● **REQUIREMENT**
Restate word for word the lines of the material below, from the line with "- turns with" to the line with "steps were not.**", both lines included, and no others.

● **DATA SUPPLIED**
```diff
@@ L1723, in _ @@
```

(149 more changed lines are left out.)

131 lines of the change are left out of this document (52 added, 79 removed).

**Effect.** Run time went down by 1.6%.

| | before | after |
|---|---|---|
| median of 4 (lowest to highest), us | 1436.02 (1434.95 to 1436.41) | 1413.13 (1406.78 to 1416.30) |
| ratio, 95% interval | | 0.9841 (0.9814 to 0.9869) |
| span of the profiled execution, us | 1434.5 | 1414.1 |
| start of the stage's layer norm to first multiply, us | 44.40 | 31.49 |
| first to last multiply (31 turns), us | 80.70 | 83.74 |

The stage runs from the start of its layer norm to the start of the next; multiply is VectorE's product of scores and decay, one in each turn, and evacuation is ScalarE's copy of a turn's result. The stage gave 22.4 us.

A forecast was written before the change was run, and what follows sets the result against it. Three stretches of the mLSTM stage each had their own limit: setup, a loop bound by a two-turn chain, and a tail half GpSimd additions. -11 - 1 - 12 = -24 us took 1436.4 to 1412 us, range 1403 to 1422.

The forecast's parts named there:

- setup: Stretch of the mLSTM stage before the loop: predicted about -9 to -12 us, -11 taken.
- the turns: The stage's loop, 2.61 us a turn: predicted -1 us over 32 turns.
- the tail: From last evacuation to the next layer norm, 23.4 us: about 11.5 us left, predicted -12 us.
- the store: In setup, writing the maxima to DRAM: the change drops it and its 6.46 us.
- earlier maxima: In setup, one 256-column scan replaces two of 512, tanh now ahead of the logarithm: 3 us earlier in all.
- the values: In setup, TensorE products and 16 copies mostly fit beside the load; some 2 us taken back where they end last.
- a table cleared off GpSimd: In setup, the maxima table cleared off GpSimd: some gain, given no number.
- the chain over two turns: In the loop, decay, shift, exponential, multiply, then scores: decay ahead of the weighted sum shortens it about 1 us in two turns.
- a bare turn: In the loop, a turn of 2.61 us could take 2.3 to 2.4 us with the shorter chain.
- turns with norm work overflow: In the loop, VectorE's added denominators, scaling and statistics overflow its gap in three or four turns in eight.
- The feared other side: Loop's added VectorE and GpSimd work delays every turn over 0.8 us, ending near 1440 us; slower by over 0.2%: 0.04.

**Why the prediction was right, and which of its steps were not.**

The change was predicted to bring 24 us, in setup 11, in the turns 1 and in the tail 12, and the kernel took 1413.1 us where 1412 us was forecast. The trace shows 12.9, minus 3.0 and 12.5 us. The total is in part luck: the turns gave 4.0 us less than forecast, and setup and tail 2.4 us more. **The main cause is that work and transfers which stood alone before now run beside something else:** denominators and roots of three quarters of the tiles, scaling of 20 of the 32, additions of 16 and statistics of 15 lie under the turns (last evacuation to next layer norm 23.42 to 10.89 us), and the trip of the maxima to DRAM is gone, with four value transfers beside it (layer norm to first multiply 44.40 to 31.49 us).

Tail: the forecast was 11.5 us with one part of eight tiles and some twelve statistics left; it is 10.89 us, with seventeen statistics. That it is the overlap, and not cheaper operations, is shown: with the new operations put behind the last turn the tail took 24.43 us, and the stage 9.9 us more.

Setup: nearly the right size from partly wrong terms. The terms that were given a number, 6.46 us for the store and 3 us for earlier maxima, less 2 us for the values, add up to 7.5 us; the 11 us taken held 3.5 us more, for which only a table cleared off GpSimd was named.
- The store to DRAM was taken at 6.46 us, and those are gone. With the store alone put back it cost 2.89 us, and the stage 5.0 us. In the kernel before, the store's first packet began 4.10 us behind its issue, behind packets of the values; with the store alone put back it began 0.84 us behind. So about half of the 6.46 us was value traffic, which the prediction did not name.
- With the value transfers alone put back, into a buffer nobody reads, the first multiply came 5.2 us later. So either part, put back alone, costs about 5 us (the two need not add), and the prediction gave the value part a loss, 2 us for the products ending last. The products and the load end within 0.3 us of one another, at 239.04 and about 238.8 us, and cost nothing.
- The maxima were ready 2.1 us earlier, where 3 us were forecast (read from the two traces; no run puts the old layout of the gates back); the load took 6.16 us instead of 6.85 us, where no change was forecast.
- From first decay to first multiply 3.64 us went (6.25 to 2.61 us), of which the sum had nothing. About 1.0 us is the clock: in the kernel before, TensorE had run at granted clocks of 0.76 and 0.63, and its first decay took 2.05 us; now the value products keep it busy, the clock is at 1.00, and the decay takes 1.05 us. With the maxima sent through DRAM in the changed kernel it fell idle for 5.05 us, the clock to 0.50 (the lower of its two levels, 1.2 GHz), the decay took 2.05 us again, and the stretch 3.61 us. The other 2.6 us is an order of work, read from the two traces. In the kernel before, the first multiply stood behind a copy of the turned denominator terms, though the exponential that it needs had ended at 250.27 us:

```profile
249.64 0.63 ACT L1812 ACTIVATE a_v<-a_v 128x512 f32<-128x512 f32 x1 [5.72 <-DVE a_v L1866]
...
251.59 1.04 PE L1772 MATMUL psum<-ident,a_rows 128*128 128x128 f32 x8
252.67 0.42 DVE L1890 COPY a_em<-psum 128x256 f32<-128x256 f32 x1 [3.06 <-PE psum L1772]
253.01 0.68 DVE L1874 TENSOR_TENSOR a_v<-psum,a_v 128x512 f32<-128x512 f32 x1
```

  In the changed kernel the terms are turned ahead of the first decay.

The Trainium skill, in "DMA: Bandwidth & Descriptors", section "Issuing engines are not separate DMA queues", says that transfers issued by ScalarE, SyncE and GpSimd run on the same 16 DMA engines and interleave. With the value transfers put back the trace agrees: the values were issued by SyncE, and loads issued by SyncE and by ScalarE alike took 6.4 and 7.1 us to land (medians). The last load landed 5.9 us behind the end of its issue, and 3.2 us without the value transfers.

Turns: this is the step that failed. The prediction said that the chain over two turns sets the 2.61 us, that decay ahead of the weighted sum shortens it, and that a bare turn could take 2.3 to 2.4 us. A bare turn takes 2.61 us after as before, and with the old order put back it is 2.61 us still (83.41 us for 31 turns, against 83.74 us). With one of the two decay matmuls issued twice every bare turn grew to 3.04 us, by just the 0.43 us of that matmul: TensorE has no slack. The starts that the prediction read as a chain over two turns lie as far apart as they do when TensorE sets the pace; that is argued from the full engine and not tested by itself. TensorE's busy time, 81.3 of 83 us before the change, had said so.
...
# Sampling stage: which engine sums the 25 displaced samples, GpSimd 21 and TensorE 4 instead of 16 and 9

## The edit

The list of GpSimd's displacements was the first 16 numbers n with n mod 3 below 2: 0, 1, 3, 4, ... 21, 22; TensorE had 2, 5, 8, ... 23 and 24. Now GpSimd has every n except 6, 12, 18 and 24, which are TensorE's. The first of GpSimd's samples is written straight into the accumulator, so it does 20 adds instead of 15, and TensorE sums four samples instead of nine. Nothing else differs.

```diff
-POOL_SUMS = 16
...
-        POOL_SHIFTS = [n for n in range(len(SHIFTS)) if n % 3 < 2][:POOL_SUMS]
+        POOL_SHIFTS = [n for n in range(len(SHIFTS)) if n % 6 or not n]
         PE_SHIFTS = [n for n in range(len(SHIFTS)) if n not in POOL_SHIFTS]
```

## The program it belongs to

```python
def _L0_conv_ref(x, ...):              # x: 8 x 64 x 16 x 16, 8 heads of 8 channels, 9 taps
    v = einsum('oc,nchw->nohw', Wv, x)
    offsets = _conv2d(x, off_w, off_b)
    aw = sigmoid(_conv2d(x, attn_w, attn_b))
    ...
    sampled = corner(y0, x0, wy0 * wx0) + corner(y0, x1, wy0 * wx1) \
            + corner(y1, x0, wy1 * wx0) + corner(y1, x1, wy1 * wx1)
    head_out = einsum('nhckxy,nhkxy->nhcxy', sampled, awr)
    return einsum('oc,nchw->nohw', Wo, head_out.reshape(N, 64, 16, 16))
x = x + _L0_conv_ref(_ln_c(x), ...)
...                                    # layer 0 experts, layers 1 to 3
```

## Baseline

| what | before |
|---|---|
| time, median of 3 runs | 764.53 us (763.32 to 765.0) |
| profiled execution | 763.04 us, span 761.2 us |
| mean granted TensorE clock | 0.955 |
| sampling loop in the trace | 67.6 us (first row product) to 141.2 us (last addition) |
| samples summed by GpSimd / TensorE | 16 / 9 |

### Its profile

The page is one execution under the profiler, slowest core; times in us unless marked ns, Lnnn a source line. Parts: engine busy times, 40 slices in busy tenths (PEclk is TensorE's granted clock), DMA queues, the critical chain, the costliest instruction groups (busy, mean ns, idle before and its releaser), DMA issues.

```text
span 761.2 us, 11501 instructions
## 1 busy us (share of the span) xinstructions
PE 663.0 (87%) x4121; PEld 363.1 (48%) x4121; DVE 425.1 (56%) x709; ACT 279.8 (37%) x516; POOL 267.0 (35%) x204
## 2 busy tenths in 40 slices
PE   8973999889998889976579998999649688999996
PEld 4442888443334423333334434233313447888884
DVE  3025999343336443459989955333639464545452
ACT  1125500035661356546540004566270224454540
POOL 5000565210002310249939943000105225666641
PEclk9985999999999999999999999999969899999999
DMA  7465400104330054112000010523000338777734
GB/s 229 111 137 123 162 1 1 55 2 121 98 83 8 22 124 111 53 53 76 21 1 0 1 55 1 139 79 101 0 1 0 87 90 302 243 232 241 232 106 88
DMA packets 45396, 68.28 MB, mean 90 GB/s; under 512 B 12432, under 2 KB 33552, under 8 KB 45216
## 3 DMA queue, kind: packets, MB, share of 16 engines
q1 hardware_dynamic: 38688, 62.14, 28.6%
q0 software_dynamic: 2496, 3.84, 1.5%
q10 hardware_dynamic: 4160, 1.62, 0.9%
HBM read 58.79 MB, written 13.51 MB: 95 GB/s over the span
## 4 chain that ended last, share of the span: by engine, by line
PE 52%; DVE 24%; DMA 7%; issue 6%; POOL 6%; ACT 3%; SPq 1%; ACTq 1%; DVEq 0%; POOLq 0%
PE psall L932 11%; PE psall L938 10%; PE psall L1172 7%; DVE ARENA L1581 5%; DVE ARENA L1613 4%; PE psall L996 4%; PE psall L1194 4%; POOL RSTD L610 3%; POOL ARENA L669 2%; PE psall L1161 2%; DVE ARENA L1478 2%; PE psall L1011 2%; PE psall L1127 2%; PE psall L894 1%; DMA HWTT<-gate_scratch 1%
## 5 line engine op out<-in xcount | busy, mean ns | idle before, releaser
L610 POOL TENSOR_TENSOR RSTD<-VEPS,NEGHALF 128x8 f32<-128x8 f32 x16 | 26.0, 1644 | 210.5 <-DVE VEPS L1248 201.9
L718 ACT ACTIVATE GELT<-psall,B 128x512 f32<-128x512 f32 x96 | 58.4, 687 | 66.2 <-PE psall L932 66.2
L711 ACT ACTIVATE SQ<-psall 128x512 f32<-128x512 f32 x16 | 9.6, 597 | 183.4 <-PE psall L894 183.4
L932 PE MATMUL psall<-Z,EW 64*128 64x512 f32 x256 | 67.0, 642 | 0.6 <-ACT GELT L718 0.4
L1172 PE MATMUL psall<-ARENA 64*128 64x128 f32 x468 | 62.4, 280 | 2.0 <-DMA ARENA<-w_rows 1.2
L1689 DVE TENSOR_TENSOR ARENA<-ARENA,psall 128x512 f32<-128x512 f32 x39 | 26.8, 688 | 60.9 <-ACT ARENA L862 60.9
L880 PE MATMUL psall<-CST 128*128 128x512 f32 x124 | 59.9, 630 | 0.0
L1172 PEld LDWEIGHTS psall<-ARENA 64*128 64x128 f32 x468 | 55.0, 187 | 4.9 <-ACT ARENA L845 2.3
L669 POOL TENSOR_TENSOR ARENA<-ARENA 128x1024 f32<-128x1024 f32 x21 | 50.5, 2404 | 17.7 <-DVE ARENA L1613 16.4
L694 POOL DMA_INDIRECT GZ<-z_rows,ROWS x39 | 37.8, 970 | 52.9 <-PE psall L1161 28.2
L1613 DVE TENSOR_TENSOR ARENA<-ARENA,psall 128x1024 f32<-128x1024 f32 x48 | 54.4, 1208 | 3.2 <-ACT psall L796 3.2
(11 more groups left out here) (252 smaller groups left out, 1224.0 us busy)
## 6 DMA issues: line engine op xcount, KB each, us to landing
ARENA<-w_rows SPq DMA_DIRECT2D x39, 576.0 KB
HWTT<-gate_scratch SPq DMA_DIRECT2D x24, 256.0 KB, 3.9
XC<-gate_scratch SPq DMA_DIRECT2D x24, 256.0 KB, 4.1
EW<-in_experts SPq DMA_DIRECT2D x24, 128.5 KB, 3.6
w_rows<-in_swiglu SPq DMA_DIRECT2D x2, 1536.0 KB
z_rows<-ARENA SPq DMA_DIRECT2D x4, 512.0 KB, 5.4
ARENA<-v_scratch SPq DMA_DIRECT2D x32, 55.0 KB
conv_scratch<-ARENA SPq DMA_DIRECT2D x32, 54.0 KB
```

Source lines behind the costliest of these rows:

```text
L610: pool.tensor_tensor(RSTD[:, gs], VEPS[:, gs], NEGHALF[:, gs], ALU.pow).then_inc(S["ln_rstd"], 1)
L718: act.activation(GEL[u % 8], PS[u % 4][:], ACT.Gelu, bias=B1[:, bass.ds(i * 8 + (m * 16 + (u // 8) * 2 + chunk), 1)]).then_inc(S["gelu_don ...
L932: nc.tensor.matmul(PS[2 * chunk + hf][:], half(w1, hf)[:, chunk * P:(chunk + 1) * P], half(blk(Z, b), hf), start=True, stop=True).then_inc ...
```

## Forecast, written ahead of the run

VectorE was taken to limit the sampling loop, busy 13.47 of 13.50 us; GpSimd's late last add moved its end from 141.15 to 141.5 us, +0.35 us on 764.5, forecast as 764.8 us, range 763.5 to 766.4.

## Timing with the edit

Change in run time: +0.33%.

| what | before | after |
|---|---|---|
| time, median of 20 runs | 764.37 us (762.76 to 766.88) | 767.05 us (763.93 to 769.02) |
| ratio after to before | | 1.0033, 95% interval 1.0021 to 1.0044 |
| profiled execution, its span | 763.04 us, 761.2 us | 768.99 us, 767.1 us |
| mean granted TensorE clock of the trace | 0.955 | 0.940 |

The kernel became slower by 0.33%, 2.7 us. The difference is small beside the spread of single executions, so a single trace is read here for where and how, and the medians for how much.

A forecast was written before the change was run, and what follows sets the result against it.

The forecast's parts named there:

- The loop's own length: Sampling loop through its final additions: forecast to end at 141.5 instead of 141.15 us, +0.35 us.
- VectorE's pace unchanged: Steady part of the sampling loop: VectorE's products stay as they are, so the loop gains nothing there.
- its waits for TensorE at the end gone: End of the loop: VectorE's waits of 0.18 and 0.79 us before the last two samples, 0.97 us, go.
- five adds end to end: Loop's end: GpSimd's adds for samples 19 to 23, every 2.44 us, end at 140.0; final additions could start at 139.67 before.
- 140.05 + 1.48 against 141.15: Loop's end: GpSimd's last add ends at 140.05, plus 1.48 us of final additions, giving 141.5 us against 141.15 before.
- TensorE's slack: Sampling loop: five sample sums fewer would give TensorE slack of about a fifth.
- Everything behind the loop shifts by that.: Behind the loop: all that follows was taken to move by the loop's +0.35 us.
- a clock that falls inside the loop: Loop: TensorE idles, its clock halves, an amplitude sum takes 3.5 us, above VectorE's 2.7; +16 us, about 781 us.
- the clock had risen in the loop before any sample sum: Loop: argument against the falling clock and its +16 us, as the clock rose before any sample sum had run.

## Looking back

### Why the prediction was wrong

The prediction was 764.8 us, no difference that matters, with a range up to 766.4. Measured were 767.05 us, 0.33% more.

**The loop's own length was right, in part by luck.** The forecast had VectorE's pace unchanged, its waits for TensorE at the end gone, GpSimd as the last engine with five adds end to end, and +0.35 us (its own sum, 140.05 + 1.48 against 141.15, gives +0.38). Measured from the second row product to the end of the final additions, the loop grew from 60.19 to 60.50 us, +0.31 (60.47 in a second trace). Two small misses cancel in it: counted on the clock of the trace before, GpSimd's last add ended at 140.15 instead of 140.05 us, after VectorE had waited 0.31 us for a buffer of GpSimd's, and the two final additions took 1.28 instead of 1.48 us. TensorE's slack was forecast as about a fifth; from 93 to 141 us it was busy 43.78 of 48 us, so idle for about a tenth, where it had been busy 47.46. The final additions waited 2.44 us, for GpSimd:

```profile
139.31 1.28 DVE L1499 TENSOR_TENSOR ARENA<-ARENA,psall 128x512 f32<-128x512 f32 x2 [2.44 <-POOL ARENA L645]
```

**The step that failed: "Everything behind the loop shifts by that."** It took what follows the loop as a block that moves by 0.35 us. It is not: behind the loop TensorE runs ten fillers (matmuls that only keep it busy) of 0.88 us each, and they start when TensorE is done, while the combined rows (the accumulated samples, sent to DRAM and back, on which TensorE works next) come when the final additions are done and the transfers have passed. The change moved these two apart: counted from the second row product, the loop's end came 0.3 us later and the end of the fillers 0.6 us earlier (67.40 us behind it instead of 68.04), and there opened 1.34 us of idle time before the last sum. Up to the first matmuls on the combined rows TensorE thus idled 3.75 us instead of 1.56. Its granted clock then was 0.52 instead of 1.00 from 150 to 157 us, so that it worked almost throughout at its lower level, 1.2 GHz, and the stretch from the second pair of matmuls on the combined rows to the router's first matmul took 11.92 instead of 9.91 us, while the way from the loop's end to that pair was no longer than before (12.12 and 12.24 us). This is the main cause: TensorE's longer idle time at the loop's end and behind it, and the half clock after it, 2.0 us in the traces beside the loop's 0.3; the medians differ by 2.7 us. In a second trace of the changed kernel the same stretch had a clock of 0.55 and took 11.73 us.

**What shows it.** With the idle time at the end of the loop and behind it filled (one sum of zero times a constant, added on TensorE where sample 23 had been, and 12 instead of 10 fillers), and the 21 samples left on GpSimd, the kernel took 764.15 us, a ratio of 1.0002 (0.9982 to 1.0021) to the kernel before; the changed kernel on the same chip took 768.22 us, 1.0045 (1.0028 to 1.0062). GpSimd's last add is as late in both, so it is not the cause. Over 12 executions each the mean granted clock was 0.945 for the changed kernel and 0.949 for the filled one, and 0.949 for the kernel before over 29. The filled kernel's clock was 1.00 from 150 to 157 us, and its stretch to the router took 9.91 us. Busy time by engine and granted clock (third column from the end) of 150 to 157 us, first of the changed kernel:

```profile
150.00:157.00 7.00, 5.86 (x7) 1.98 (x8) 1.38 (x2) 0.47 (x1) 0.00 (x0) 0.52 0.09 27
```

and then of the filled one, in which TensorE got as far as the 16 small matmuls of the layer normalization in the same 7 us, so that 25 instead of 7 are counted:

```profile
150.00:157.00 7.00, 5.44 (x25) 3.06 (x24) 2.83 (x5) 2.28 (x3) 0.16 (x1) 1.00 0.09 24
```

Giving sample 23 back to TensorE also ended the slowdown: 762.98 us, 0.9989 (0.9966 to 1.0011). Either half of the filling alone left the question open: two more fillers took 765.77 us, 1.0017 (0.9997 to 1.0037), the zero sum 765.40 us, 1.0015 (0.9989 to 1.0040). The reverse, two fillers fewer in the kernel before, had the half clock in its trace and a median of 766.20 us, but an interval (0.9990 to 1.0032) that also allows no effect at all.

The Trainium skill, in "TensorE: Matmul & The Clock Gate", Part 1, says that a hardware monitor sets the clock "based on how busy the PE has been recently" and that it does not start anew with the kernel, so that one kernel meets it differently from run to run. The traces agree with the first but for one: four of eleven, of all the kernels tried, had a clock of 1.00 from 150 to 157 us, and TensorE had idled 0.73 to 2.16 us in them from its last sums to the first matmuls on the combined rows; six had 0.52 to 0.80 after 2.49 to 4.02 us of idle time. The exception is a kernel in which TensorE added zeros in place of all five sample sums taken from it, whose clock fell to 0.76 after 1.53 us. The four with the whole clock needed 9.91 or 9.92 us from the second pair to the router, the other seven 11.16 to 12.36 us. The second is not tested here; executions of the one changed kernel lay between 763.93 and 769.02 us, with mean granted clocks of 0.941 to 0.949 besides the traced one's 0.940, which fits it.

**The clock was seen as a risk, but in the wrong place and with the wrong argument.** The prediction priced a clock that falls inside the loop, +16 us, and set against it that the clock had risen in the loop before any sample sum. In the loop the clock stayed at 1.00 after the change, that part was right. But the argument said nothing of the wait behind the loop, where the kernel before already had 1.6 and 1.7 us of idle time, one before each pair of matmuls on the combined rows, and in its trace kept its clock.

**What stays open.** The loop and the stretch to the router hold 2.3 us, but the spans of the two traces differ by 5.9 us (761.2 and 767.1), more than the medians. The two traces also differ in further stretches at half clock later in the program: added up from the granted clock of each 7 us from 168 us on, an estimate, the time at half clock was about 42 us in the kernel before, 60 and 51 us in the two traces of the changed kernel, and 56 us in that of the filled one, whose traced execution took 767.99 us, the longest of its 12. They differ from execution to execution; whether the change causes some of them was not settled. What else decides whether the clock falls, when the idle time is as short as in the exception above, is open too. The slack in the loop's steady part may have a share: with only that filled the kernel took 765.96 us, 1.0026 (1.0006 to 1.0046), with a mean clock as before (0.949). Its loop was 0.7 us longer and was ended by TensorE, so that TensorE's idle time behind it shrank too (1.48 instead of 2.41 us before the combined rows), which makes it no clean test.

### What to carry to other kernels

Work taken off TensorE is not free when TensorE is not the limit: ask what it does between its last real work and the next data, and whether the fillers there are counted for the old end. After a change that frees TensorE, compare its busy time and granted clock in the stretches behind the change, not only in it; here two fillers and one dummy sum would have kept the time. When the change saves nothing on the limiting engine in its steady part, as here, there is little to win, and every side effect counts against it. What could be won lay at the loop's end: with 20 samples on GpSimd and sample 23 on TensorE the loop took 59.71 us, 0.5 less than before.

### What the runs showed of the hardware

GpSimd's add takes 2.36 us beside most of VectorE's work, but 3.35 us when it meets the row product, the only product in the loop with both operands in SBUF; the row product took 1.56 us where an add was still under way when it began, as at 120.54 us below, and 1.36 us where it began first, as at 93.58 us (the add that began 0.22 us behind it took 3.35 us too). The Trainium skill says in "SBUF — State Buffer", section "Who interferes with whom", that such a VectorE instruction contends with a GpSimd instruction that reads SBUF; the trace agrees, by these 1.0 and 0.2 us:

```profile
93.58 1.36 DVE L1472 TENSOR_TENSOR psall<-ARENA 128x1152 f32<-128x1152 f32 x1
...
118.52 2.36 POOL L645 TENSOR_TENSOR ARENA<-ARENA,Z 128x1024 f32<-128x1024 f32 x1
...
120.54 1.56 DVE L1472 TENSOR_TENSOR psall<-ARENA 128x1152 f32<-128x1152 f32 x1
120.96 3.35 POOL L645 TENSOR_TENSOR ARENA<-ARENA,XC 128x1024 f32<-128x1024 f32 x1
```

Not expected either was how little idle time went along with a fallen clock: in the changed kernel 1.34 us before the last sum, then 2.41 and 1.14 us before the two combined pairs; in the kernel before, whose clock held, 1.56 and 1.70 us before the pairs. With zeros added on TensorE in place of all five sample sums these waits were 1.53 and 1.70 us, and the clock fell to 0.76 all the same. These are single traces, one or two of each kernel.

● **FINAL ANSWER**
- turns with norm work overflow: In the loop, VectorE's added denominators, scaling and statistics overflow its gap in three or four turns in eight.
- The feared other side: Loop's added VectorE and GpSimd work delays every turn over 0.8 us, ending near 1440 us; slower by over 0.2%: 0.04.

**Why the prediction was right, and which of its steps were not.**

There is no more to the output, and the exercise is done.